SUPPLIED MATERIAL: Begin

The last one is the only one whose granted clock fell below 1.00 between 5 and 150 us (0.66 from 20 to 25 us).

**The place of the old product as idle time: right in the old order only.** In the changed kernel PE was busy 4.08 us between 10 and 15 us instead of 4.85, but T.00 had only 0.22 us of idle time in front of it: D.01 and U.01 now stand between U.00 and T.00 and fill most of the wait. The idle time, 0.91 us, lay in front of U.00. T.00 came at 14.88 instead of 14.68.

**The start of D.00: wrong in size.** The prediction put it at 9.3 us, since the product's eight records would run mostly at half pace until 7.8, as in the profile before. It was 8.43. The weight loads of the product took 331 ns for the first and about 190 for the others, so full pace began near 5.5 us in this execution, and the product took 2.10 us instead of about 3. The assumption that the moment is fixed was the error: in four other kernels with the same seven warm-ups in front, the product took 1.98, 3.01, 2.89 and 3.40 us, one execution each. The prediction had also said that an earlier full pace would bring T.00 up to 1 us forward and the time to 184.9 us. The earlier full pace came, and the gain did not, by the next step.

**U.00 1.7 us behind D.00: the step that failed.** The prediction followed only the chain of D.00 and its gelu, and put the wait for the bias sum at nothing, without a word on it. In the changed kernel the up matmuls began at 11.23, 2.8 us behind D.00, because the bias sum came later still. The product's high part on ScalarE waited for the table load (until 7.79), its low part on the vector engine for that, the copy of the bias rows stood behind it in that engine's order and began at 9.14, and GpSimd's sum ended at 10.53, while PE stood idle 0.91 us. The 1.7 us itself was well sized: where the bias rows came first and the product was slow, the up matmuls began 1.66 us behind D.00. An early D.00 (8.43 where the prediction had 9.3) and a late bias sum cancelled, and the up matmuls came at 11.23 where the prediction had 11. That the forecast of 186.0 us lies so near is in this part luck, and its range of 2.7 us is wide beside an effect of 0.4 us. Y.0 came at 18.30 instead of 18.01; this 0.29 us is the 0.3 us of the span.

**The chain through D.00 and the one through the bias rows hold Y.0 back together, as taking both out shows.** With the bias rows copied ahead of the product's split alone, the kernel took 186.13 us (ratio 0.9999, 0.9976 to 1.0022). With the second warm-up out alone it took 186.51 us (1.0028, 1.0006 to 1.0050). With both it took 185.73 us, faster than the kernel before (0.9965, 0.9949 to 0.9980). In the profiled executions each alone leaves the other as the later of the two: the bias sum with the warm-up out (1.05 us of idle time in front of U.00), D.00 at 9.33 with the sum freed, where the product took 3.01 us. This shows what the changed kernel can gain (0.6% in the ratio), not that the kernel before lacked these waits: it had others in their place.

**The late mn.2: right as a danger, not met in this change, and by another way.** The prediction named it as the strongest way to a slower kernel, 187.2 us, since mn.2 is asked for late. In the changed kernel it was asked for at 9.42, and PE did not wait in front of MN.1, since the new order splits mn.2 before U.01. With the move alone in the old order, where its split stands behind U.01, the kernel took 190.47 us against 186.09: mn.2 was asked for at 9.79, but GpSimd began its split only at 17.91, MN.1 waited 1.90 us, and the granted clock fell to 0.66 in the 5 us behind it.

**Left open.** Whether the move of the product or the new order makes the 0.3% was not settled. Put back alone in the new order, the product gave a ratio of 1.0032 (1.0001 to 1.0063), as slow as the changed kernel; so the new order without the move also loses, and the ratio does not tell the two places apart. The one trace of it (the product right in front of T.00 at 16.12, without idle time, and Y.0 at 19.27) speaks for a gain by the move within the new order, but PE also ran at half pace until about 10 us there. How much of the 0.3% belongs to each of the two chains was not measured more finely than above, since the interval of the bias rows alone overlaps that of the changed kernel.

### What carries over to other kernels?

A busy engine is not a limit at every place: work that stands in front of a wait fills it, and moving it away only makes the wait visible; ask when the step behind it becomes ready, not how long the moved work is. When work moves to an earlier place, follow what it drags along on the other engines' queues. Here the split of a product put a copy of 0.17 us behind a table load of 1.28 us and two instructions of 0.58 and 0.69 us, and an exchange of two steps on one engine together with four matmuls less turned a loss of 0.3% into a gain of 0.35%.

SUPPLIED MATERIAL: End

TASK GOAL: In the data above, find the line containing "### What carries over to other kernels?", then copy it and every later line exactly.

RESPONSE TO THIS EXERCISE:
### What carries over to other kernels?

A busy engine is not a limit at every place: work that stands in front of a wait fills it, and moving it away only makes the wait visible; ask when the step behind it becomes ready, not how long the moved work is. When work moves to an earlier place, follow what it drags along on the other engines' queues. Here the split of a product put a copy of 0.17 us behind a table load of 1.28 us and two instructions of 0.58 and 0.69 us, and an exchange of two steps on one engine together with four matmuls less turned a loss of 0.3% into a gain of 0.35%.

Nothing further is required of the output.